_What you will do_
Extract from the entries below, exactly as given, only the lines from the line containing "Steps and rivals" to the line containing "- two thirds", both lines included.

-------- Records for this exercise

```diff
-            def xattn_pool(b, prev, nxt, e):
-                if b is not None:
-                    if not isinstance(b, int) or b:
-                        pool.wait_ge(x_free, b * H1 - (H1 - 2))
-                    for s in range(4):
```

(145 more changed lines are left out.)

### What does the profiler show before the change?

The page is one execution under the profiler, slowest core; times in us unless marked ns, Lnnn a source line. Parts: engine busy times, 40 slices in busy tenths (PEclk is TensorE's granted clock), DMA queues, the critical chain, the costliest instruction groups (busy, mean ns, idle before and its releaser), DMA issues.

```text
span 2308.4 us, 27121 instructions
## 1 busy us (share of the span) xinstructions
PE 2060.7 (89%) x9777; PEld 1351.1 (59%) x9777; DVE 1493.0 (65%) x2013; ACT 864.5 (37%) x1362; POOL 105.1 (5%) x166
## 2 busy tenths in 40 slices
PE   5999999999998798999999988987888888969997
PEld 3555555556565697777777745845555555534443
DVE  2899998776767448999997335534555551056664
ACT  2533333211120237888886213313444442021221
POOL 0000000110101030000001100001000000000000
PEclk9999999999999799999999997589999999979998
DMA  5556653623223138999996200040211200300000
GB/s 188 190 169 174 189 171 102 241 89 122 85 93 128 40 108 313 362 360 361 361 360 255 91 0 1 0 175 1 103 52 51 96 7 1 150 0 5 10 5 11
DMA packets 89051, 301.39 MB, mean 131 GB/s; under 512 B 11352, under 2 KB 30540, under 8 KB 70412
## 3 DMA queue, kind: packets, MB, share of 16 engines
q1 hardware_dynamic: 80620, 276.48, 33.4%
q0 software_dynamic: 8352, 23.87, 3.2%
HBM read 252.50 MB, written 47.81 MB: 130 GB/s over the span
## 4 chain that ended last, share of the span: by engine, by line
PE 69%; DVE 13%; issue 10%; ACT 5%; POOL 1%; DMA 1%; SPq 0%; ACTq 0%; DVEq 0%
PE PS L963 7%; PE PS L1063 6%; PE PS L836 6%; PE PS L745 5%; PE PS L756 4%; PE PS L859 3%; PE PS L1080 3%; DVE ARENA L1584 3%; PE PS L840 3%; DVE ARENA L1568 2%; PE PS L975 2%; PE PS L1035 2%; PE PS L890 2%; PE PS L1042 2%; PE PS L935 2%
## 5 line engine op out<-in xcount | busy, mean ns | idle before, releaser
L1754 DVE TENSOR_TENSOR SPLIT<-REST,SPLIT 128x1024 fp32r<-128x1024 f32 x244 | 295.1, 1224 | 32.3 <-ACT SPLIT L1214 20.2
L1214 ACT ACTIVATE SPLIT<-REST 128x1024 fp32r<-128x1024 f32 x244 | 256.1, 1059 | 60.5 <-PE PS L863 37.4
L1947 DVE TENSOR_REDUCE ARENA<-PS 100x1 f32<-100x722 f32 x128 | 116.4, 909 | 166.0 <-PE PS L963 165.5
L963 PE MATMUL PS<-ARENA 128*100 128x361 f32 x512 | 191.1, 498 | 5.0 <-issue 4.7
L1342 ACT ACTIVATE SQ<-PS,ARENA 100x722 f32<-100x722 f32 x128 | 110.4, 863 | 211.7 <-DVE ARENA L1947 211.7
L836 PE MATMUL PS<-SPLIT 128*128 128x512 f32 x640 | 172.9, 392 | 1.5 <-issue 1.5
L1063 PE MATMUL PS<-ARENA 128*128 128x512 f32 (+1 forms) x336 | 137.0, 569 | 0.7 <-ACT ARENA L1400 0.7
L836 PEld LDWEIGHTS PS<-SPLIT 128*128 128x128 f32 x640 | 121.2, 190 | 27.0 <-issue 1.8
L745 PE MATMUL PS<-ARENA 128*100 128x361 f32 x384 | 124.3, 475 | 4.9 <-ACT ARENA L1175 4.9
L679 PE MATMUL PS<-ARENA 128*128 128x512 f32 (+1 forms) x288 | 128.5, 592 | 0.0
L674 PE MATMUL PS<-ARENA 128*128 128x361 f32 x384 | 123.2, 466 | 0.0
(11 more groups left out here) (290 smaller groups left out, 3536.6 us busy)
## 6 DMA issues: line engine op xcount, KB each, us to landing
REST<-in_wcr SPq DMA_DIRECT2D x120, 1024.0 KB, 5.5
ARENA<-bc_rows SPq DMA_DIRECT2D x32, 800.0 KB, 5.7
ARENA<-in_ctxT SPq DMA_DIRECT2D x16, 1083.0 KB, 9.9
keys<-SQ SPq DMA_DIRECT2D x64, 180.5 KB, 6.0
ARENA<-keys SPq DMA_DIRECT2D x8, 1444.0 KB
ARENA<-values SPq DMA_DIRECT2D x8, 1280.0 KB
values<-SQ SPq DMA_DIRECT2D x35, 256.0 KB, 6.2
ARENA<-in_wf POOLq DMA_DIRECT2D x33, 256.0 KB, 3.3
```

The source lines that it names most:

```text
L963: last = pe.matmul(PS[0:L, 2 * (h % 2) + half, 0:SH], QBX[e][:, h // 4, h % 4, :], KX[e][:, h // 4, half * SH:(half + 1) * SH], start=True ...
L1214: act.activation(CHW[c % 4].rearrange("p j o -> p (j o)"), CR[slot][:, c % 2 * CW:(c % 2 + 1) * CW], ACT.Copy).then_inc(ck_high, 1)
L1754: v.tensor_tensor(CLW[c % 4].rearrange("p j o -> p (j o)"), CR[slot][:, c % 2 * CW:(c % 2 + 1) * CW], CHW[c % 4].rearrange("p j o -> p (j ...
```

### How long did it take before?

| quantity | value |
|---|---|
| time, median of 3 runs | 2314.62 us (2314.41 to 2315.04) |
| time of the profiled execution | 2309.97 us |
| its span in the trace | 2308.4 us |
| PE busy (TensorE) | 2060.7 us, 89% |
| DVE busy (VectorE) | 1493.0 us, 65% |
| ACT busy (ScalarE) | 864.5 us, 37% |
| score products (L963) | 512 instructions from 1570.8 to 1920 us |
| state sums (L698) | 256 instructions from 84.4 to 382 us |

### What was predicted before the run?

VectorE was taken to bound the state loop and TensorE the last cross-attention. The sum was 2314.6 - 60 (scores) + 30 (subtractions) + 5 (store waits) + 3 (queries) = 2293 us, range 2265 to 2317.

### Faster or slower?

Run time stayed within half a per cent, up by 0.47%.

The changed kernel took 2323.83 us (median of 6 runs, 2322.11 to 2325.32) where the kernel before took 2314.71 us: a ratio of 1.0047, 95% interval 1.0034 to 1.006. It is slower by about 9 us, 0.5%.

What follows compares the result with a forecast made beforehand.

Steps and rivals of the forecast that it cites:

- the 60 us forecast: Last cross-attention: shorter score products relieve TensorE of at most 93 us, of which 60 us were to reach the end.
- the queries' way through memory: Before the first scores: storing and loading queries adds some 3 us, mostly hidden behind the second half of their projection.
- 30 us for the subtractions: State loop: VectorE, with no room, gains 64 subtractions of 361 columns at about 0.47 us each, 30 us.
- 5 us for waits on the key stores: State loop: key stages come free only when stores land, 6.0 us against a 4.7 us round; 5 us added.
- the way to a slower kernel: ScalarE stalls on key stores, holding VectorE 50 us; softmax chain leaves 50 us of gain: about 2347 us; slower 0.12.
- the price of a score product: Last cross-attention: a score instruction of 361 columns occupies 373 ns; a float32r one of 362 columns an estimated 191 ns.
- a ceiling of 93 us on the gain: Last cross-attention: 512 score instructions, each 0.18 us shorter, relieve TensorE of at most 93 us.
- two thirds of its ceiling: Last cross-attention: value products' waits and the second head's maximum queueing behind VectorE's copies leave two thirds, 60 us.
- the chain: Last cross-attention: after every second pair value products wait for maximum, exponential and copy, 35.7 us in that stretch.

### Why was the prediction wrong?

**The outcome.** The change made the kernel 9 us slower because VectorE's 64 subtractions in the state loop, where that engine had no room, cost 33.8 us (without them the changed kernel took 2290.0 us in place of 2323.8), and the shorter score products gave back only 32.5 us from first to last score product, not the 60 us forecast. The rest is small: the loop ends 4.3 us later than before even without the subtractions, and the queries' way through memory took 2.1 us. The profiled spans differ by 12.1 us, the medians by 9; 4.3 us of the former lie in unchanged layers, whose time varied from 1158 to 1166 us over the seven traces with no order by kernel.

----------------

_Response area_
Steps and rivals of the forecast that it cites:

- the 60 us forecast: Last cross-attention: shorter score products relieve TensorE of at most 93 us, of which 60 us were to reach the end.
- the queries' way through memory: Before the first scores: storing and loading queries adds some 3 us, mostly hidden behind the second half of their projection.
- 30 us for the subtractions: State loop: VectorE, with no room, gains 64 subtractions of 361 columns at about 0.47 us each, 30 us.
- 5 us for waits on the key stores: State loop: key stages come free only when stores land, 6.0 us against a 4.7 us round; 5 us added.
- the way to a slower kernel: ScalarE stalls on key stores, holding VectorE 50 us; softmax chain leaves 50 us of gain: about 2347 us; slower 0.12.
- the price of a score product: Last cross-attention: a score instruction of 361 columns occupies 373 ns; a float32r one of 362 columns an estimated 191 ns.
- a ceiling of 93 us on the gain: Last cross-attention: 512 score instructions, each 0.18 us shorter, relieve TensorE of at most 93 us.
- two thirds of its ceiling: Last cross-attention: value products' waits and the second head's maximum queueing behind VectorE's copies leave two thirds, 60 us.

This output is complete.